TRY IT ▸
Some entries follow. Reproduce exactly the lines starting at the one with "1. Hunks in order." and stopping after the one with "5. v order.".

INPUT RECORDS ▸

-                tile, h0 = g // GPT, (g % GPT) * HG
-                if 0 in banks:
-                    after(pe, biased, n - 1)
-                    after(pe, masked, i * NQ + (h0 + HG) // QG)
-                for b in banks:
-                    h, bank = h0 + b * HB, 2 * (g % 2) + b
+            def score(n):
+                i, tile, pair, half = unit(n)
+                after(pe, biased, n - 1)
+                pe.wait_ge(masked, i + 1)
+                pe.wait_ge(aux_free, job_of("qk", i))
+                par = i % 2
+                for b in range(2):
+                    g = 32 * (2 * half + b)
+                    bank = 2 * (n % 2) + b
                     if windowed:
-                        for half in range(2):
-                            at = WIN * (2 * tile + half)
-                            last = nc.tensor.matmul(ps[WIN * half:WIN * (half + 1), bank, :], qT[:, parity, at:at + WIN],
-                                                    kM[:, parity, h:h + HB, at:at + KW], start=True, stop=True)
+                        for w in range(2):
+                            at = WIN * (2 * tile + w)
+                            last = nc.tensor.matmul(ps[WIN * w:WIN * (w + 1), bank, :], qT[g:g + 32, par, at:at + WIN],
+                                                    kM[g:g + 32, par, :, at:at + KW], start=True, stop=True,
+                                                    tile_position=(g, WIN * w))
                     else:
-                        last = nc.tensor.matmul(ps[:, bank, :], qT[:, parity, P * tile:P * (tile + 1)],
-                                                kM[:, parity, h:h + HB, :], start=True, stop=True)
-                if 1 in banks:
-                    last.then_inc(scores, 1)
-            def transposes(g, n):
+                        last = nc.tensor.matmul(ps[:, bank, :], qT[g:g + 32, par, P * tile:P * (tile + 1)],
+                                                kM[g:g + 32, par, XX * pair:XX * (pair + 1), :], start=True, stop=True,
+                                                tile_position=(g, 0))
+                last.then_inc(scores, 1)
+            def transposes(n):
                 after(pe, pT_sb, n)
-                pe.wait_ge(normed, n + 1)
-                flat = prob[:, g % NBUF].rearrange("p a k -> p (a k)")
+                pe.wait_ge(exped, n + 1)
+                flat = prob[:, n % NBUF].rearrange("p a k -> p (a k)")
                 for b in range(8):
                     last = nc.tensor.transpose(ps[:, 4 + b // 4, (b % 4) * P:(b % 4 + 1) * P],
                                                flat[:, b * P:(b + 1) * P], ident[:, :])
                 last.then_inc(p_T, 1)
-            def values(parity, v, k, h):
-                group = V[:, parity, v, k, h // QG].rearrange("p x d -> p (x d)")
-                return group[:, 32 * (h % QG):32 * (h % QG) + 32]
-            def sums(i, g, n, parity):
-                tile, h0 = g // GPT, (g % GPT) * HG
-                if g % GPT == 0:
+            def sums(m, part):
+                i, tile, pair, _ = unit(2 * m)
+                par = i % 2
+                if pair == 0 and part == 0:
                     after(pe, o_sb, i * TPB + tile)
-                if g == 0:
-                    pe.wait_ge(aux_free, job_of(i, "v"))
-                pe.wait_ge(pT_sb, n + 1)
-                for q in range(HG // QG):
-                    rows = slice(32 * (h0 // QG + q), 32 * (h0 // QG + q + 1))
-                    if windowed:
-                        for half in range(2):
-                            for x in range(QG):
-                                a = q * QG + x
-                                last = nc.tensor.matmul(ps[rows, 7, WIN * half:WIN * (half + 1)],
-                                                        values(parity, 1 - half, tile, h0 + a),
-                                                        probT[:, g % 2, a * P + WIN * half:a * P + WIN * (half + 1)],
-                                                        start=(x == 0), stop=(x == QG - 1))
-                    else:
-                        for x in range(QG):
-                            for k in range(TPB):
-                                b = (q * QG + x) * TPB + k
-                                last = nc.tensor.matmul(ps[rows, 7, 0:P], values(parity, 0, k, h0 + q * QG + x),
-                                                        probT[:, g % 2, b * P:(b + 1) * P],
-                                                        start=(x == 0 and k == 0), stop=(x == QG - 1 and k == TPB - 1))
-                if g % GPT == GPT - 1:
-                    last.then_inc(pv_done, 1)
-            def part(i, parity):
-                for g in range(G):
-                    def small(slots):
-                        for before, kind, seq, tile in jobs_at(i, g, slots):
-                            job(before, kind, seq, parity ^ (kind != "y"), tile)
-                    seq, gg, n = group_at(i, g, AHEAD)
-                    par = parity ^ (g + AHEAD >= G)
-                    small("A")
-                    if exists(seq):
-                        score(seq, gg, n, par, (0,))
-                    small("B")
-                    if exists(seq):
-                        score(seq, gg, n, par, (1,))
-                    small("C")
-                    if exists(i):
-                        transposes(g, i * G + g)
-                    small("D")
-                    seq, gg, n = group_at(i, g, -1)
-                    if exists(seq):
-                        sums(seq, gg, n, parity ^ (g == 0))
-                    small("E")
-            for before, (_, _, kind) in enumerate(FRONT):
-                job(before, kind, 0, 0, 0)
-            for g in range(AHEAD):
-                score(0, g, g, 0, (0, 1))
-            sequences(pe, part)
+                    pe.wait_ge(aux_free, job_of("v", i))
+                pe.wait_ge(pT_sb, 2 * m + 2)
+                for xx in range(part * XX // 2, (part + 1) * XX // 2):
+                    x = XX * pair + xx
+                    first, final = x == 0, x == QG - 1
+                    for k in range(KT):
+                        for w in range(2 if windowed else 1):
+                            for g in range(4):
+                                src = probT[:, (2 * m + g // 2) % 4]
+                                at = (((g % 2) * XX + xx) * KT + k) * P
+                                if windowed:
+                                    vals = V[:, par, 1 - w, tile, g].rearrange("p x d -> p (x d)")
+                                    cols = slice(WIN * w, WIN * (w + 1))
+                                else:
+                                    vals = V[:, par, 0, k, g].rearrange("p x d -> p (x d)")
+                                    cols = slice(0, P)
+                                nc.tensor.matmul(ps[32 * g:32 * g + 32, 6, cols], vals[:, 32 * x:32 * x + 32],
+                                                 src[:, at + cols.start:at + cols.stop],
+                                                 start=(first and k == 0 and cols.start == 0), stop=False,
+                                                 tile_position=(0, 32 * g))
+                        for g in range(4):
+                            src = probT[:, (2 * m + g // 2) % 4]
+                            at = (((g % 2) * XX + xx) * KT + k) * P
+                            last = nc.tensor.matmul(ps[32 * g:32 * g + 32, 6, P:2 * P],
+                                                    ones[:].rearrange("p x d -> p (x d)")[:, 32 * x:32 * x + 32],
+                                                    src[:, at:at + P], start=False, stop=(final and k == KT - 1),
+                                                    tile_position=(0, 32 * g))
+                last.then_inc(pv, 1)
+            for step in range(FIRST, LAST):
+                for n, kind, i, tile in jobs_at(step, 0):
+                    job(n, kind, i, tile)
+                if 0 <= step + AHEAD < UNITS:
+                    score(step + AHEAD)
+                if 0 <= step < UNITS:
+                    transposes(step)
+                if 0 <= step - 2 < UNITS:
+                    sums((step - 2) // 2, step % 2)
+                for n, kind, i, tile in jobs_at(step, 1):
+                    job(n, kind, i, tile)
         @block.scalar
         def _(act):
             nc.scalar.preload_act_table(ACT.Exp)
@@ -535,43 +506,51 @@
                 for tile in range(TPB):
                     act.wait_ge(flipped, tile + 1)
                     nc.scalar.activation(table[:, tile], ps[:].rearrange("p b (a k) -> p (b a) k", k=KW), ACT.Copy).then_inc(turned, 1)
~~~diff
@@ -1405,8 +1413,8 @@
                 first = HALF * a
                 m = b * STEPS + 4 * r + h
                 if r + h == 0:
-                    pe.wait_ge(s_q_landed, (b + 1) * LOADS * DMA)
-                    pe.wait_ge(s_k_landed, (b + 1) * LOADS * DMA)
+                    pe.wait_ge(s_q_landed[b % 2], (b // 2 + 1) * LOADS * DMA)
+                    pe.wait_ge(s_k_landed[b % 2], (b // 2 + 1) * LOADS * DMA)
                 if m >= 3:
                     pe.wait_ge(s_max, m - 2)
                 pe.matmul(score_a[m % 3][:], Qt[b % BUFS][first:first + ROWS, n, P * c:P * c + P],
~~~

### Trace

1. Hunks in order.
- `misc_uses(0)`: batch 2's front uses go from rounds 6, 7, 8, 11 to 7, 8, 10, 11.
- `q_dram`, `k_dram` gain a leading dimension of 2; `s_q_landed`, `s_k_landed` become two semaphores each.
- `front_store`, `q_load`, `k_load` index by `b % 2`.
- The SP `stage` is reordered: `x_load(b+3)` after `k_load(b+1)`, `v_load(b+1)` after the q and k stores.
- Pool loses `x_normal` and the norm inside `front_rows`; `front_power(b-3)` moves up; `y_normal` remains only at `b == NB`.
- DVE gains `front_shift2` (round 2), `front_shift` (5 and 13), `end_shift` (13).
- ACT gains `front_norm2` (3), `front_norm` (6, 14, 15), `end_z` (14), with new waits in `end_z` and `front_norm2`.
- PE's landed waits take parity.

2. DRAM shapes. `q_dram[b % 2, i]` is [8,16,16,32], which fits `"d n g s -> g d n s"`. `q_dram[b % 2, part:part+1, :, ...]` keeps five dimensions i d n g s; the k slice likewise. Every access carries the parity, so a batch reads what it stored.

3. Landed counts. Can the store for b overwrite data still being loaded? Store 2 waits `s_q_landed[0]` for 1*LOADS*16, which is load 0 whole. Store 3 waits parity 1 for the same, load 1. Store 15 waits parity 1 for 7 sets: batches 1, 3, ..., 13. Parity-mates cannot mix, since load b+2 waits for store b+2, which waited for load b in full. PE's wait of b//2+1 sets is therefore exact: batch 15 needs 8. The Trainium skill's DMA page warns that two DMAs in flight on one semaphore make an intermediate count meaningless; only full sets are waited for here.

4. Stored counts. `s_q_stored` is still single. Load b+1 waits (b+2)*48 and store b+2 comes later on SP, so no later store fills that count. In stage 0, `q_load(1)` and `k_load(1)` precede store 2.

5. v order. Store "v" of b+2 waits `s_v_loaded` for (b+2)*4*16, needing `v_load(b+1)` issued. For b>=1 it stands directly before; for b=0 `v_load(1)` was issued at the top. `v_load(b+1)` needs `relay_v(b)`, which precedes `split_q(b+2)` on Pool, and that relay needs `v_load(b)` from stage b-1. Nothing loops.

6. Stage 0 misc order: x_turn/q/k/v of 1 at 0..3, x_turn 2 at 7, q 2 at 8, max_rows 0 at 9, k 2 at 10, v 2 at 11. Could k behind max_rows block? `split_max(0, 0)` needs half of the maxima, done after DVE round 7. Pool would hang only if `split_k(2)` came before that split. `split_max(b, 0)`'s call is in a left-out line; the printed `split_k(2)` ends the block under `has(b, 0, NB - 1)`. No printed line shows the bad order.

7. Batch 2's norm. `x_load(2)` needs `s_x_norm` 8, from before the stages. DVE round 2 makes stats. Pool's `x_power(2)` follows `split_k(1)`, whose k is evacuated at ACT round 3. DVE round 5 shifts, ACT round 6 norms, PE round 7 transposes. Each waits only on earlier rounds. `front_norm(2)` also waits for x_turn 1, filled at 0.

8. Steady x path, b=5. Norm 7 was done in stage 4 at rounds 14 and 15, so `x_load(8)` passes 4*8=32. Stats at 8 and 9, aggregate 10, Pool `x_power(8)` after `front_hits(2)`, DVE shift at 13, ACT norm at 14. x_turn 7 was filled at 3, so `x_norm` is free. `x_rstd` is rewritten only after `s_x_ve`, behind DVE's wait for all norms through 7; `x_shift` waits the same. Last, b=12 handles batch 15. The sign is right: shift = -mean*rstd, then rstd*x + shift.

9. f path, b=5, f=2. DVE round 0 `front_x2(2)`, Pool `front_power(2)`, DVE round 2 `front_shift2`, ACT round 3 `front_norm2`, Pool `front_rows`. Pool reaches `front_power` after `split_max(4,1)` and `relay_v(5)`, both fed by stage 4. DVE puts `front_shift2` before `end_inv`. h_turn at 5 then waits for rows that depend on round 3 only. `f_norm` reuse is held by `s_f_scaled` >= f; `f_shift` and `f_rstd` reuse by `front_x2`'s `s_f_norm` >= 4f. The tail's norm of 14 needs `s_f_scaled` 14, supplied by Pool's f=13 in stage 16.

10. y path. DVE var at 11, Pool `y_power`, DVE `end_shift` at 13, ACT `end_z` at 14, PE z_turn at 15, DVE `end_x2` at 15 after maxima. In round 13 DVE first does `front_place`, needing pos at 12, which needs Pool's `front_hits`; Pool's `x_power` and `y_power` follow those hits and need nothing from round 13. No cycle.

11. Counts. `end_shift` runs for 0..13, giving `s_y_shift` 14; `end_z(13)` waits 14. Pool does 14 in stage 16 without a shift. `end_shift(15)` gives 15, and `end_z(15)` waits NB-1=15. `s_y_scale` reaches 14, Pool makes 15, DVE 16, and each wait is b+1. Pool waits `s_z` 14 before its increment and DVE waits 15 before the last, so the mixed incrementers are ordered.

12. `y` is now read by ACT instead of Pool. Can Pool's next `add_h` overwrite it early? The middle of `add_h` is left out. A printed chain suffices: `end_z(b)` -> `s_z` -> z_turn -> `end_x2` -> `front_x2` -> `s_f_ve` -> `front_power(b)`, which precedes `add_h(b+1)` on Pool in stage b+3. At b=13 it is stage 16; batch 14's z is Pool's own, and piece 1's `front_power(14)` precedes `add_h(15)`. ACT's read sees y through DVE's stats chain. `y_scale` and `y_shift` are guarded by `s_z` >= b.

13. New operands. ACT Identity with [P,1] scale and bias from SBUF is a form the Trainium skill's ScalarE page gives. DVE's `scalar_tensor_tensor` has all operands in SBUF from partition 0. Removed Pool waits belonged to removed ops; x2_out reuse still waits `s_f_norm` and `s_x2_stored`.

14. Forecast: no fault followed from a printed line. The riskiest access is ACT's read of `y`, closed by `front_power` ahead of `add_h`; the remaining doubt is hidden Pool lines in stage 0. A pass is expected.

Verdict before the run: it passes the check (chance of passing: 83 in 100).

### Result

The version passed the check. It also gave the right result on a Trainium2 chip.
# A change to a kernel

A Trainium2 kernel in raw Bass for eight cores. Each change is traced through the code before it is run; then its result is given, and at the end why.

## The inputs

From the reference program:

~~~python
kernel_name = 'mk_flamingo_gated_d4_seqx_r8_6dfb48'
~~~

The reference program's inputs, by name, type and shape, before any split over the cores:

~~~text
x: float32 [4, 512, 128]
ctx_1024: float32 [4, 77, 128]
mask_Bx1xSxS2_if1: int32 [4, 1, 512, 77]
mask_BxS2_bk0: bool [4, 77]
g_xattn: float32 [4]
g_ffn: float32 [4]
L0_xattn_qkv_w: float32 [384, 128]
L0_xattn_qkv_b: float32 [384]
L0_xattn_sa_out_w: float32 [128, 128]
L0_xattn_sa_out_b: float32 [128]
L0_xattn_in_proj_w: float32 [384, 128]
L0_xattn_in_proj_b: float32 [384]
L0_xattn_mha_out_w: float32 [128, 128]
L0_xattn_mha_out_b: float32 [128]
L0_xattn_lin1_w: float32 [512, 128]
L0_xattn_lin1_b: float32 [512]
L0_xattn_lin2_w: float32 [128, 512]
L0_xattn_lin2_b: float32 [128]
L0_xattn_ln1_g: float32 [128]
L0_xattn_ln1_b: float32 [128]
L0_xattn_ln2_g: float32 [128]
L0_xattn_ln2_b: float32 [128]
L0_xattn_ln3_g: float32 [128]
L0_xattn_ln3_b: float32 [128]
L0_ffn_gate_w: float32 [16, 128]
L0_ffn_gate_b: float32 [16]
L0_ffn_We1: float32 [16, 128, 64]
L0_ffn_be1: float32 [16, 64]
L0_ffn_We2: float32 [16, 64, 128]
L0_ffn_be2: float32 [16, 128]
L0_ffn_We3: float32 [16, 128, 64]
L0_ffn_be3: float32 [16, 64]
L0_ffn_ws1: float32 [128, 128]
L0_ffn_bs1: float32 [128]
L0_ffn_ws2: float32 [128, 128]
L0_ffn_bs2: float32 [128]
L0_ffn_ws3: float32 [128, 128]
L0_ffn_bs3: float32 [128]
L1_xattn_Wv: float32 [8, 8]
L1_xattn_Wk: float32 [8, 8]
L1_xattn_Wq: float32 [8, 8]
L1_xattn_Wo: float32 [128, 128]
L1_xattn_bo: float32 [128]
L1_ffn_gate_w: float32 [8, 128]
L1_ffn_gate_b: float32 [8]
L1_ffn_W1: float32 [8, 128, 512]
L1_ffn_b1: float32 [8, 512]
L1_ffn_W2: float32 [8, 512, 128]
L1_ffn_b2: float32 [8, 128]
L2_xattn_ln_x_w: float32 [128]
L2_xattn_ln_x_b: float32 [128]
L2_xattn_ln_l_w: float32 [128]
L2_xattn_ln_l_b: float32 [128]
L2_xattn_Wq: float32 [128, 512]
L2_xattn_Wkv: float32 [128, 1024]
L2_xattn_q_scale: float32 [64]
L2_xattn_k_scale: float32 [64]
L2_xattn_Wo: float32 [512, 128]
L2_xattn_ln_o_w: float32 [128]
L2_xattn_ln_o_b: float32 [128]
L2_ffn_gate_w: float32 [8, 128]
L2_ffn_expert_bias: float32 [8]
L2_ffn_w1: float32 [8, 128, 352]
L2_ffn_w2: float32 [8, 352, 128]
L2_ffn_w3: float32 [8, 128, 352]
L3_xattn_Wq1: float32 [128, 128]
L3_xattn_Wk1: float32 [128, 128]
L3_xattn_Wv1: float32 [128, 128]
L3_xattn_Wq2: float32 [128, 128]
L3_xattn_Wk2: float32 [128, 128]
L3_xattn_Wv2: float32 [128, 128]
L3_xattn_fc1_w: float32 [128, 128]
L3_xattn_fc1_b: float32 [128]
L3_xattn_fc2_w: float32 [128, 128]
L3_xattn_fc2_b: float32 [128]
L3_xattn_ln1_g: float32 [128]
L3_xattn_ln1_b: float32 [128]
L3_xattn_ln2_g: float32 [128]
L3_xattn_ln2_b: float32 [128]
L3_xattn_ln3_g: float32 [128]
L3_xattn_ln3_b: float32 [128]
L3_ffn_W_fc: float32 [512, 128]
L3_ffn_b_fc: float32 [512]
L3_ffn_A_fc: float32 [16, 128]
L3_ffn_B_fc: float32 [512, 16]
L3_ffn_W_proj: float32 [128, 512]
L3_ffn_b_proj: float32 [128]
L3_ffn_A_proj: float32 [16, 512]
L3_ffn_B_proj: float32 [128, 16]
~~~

EXPECTED ANSWER ▸
1. Hunks in order.
- `misc_uses(0)`: batch 2's front uses go from rounds 6, 7, 8, 11 to 7, 8, 10, 11.
- `q_dram`, `k_dram` gain a leading dimension of 2; `s_q_landed`, `s_k_landed` become two semaphores each.
- `front_store`, `q_load`, `k_load` index by `b % 2`.
- The SP `stage` is reordered: `x_load(b+3)` after `k_load(b+1)`, `v_load(b+1)` after the q and k stores.
- Pool loses `x_normal` and the norm inside `front_rows`; `front_power(b-3)` moves up; `y_normal` remains only at `b == NB`.
- DVE gains `front_shift2` (round 2), `front_shift` (5 and 13), `end_shift` (13).
- ACT gains `front_norm2` (3), `front_norm` (6, 14, 15), `end_z` (14), with new waits in `end_z` and `front_norm2`.
- PE's landed waits take parity.

2. DRAM shapes. `q_dram[b % 2, i]` is [8,16,16,32], which fits `"d n g s -> g d n s"`. `q_dram[b % 2, part:part+1, :, ...]` keeps five dimensions i d n g s; the k slice likewise. Every access carries the parity, so a batch reads what it stored.

3. Landed counts. Can the store for b overwrite data still being loaded? Store 2 waits `s_q_landed[0]` for 1*LOADS*16, which is load 0 whole. Store 3 waits parity 1 for the same, load 1. Store 15 waits parity 1 for 7 sets: batches 1, 3, ..., 13. Parity-mates cannot mix, since load b+2 waits for store b+2, which waited for load b in full. PE's wait of b//2+1 sets is therefore exact: batch 15 needs 8. The Trainium skill's DMA page warns that two DMAs in flight on one semaphore make an intermediate count meaningless; only full sets are waited for here.

4. Stored counts. `s_q_stored` is still single. Load b+1 waits (b+2)*48 and store b+2 comes later on SP, so no later store fills that count. In stage 0, `q_load(1)` and `k_load(1)` precede store 2.

5. v order. Store "v" of b+2 waits `s_v_loaded` for (b+2)*4*16, needing `v_load(b+1)` issued. For b>=1 it stands directly before; for b=0 `v_load(1)` was issued at the top. `v_load(b+1)` needs `relay_v(b)`, which precedes `split_q(b+2)` on Pool, and that relay needs `v_load(b)` from stage b-1. Nothing loops.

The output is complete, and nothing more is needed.